2026年の空飛ぶクルマ最新情報|型式証明・万博・日本の商用化はどこまで

2026年の空飛ぶクルマ最新情報|型式証明・万博・日本の商用化はどこまで

この記事で分かること

対象 AAM/eVTOL業界の”今”を正確に知りたい志望者・若手
難易度 ★★☆(用語は本文で解説)
所要時間 約9分
読むと分かること 主要各社の型式証明の現在地/万博の実際/日本のロードマップ/退場した企業/ニュースの読み方

はじめに

「空飛ぶクルマ、もう実用化したの?」——そう思わせるニュースを、ここ数年、何度も見かけるようになりました。「大口の受注」「2028年に就航」「万博で飛んだ」。前に進んでいるように見える言葉が並ぶのに、いざ「じゃあ今どこまで来たの?」と聞かれると、うまく答えられない。そんな引っかかりが残ります。

情報が多いうえに、”目標”と”確定”が同じ温度で並ぶので、業界がいまどのあたりにいるのか、その現在地は見えにくくなります。

そこで、認証・万博での飛行・日本の商用化を分けながら、いま言えることと、まだ予定にとどまることを、いっしょにほどいていきます。「飛んだ」と「乗れる」は、同じ話ではありません。その境目のどこに立っているのかを、2026年9月時点で見ていきます。

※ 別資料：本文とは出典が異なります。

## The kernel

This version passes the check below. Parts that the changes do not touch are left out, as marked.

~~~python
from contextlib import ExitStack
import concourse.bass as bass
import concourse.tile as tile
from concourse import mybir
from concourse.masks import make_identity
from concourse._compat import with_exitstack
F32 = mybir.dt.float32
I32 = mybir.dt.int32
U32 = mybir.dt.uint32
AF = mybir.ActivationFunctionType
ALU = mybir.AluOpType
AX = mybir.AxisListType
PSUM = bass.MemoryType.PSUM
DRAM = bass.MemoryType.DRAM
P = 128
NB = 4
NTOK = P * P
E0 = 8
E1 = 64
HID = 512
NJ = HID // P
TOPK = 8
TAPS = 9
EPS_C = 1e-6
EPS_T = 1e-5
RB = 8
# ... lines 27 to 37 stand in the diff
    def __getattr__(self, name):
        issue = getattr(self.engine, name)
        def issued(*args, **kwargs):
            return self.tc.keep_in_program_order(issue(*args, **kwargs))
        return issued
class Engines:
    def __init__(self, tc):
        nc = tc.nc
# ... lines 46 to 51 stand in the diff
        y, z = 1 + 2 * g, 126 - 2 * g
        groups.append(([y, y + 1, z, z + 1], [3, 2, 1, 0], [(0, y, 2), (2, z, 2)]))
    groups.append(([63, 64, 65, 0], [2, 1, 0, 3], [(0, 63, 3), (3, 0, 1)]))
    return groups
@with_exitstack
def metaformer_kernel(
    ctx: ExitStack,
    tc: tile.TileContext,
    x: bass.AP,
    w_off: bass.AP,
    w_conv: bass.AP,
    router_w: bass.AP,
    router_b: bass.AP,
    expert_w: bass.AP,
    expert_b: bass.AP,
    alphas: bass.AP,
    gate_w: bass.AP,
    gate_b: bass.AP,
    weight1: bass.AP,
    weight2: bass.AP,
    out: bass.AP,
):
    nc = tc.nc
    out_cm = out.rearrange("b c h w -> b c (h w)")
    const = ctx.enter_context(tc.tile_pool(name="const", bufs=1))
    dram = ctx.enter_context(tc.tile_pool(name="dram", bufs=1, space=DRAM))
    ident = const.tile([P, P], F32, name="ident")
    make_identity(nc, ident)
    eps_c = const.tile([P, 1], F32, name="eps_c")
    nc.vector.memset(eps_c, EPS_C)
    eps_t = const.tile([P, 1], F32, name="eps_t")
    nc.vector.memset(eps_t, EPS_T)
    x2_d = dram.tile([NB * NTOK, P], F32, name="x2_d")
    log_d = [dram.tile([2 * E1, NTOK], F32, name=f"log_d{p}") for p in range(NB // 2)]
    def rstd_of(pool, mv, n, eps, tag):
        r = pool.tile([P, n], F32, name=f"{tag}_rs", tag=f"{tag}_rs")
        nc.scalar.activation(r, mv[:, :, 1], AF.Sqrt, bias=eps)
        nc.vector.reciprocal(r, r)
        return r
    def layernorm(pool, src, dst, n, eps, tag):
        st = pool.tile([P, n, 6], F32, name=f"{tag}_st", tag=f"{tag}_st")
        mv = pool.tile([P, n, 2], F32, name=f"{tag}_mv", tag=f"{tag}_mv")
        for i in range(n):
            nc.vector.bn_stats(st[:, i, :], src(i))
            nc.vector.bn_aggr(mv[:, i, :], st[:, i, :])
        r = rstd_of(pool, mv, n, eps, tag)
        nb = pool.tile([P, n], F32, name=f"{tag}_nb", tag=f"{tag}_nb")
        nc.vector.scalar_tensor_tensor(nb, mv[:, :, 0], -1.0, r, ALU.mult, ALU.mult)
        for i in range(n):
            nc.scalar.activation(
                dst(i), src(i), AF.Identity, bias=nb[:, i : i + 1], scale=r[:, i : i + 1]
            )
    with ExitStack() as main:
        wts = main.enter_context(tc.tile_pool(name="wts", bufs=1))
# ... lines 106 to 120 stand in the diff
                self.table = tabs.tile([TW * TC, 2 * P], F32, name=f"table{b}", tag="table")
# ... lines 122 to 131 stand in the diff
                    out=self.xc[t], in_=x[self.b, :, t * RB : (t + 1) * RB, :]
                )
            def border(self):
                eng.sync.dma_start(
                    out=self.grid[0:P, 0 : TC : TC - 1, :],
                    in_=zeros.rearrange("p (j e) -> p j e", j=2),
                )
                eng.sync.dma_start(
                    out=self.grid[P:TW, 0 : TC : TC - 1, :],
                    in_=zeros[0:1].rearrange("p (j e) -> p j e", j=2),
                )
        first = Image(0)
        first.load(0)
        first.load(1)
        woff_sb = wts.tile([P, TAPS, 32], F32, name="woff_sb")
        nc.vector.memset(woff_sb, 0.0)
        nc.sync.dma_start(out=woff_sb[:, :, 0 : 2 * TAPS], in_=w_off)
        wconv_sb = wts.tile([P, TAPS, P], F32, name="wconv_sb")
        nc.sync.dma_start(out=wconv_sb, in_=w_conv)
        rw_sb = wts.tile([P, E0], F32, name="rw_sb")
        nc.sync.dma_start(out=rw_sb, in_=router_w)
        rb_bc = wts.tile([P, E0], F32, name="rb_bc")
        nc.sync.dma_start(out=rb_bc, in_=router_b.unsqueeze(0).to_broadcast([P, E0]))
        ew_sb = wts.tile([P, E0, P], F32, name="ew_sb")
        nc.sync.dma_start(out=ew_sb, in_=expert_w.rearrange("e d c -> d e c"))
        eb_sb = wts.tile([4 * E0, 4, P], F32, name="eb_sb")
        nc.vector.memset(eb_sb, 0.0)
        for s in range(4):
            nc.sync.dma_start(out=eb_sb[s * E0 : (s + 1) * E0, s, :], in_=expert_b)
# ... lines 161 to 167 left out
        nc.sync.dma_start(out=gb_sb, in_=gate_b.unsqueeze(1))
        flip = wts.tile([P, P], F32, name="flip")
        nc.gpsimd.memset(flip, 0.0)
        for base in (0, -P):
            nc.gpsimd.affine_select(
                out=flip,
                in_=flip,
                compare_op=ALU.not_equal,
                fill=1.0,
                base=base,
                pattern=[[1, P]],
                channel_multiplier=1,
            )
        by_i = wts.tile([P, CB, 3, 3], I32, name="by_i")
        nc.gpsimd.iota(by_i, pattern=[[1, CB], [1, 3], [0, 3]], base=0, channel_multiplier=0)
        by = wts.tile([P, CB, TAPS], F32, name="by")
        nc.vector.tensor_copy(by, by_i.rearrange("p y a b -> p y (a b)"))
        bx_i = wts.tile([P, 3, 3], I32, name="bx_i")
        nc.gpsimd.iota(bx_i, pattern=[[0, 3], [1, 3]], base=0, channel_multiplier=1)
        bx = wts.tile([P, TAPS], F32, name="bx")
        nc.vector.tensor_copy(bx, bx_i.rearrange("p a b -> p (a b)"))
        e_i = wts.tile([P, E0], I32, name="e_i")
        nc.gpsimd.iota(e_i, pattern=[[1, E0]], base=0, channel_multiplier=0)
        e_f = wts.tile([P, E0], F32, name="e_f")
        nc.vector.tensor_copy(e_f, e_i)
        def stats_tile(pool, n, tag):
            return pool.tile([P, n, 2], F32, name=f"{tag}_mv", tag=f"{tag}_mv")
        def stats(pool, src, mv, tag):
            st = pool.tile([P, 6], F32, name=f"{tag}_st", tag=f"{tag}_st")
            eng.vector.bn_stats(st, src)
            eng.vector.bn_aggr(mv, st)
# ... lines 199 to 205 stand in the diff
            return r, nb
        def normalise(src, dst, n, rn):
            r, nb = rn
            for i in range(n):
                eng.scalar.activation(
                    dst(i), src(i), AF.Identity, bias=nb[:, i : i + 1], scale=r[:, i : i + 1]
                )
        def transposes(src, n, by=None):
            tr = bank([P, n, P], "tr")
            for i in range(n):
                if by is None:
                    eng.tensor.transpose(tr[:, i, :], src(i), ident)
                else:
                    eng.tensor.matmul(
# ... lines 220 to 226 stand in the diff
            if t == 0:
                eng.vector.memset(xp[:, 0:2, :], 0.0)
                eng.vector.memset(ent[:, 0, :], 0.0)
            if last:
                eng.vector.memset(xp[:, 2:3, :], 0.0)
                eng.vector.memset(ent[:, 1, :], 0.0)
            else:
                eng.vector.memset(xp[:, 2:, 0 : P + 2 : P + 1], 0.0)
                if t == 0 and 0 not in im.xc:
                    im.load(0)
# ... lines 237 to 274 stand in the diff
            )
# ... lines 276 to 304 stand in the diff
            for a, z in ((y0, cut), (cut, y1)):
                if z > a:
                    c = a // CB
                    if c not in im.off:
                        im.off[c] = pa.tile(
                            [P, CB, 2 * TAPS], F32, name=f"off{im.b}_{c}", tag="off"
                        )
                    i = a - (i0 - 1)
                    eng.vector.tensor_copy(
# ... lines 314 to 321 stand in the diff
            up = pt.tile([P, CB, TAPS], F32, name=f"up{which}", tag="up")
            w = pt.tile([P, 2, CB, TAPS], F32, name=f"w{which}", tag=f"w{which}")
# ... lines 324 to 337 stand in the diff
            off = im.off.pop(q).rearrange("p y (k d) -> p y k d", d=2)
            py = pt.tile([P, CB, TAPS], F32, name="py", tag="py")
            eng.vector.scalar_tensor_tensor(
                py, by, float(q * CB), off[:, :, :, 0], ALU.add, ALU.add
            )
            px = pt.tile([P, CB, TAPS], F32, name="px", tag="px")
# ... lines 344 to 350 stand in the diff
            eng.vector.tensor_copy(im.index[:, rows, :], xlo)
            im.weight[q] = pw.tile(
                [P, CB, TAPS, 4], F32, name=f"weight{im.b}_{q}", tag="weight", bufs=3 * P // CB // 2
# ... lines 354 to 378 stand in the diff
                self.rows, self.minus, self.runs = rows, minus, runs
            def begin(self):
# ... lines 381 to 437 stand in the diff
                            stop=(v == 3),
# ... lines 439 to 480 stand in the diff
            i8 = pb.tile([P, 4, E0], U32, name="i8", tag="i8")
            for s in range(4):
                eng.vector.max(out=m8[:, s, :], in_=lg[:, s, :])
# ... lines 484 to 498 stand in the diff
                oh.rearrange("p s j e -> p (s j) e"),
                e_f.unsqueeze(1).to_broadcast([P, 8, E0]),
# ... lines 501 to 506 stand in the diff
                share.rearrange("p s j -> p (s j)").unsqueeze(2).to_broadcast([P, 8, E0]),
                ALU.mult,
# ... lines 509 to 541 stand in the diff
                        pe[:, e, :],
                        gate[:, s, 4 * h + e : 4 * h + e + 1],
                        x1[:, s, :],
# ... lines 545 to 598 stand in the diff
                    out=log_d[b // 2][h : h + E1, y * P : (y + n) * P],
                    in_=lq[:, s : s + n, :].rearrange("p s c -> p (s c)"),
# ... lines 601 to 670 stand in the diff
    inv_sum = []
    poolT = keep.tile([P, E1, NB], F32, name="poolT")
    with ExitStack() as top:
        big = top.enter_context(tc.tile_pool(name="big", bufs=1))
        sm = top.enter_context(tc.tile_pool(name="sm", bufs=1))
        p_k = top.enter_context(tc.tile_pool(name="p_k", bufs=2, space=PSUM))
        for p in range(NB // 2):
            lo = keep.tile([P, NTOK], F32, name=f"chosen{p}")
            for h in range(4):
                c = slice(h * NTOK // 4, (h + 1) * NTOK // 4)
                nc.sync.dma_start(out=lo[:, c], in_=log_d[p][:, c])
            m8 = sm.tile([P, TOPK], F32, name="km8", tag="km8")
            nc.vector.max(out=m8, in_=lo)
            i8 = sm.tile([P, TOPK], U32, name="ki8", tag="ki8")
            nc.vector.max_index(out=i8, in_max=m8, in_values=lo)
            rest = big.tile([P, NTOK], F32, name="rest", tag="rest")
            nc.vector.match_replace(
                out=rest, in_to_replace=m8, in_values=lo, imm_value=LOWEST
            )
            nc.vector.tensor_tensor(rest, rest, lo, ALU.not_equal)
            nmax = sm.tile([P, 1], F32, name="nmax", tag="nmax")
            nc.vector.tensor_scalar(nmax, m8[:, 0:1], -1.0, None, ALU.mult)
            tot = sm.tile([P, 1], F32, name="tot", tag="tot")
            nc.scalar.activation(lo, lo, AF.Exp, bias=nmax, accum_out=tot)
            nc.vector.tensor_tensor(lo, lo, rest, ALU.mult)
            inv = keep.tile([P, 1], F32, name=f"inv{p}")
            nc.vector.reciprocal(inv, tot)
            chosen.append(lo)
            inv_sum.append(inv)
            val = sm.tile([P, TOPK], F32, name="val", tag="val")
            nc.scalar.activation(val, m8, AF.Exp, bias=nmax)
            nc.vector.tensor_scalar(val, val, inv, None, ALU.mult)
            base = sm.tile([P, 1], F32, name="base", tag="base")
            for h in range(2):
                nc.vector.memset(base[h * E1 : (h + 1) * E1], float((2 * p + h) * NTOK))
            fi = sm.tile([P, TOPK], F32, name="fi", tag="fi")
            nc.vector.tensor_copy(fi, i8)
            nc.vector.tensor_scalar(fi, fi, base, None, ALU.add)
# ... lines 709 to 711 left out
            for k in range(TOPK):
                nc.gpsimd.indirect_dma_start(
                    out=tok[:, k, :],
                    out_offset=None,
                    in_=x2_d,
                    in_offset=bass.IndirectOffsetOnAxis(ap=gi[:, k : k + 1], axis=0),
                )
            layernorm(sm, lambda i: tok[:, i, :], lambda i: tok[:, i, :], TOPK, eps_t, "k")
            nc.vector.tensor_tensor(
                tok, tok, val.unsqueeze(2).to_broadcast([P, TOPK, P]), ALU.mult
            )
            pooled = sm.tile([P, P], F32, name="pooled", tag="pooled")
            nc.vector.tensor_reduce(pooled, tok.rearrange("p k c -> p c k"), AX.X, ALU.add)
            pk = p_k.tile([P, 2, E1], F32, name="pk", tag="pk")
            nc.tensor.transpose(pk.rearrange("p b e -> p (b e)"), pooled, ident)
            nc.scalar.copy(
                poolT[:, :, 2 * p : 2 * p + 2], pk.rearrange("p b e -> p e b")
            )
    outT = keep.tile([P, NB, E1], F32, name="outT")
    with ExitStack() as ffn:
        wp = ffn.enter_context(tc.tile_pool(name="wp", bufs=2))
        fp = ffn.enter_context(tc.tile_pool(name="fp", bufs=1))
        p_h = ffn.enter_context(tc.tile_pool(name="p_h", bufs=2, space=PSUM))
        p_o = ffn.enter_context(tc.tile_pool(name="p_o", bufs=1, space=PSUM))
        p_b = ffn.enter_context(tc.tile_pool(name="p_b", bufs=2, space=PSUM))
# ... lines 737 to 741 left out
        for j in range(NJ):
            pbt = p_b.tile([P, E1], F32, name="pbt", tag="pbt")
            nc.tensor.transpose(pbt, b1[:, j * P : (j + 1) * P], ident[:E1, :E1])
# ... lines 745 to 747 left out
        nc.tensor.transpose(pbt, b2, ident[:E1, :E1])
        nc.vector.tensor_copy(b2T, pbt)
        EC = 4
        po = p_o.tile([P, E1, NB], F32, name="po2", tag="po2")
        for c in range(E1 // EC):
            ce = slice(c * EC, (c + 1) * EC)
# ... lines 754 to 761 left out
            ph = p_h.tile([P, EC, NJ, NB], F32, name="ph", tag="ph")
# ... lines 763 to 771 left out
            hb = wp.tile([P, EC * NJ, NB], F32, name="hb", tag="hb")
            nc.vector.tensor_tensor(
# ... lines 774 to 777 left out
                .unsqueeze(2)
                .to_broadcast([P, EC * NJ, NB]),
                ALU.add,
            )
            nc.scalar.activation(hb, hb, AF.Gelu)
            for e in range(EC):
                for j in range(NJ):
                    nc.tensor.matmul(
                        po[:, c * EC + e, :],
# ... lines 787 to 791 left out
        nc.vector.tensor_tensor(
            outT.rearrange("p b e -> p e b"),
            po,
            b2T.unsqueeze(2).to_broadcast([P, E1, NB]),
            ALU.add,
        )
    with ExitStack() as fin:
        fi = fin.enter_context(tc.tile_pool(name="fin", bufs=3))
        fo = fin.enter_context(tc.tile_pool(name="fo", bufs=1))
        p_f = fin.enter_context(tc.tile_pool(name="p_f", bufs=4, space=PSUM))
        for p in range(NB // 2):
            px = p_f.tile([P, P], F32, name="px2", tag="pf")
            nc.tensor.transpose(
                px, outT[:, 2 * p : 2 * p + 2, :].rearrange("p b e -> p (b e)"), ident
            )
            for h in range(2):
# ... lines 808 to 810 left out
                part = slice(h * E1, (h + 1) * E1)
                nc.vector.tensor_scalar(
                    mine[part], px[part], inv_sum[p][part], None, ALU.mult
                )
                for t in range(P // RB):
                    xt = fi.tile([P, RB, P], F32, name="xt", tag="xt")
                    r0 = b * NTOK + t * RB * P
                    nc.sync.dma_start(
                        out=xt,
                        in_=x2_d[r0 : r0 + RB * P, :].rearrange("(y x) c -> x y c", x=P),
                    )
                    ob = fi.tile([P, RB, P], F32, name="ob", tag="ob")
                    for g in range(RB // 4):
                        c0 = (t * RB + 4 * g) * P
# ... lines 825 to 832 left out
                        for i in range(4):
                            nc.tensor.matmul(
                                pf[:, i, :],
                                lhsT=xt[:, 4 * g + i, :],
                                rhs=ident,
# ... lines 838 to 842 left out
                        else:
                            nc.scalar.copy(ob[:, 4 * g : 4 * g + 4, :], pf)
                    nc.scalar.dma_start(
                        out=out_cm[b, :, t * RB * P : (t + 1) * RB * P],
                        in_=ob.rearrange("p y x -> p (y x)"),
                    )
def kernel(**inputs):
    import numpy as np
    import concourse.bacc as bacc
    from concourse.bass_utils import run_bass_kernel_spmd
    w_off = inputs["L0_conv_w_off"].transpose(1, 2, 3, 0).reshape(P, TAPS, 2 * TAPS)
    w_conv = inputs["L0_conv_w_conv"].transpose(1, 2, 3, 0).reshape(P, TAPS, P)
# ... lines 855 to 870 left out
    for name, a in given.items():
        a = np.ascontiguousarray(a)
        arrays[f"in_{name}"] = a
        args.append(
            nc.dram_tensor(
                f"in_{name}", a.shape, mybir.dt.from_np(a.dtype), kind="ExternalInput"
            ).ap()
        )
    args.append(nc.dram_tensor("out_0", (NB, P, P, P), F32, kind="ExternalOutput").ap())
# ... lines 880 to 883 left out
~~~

将来この業界に関わりたい人ほど、機体の見た目や就航予定だけを見ていると、判断に迷う場面が出てきます。認証や運航、制度づくりのどこが動き、どこがまだ決まっていないのか——まずはそこを分けて眺めてみます。

結論(先に一言)

2026年の空飛ぶクルマ(AAM)は、「飛べることの実証」だけでは語りにくくなり、「安全基準への適合を当局に示す」「限られた環境で運航手順を積み上げる」といった認証・運航の準備が前面に出てきた年でした。ただし、各社が立っている地点はそれぞれ違います。派手な就航ニュースはあっても、西側(米欧日)の有人eVTOLで、型式証明を取り終えた機体はまだ1機もありません。唯一の例外が中国のEHangで、これは中国の当局(CAAC)の基準で先行しているものです。日本の商用運航については、政府が2027〜2028年から一部地域で、という目標を置いている段階です。

2026年、空飛ぶクルマはもう乗れる?

ここで押さえておきたいのが型式証明(TC)です。機体の設計が安全基準に適合していることを、国の航空当局が認める認証で、デモ飛行や試験飛行、受注の発表とは、そのまま結びつくものではありません。

2026年9月時点で、主要各社はこの認証をまだ持っていません。各社の到達点を並べてみます。

主要eVTOL各社の型式証明の進捗を並べた黒板図。Joby・Archer・BETA・Vertical・Eve・SkyDriveは審査中、EHangのみ中国CAACでTC・耐空・生産証明を取得済み。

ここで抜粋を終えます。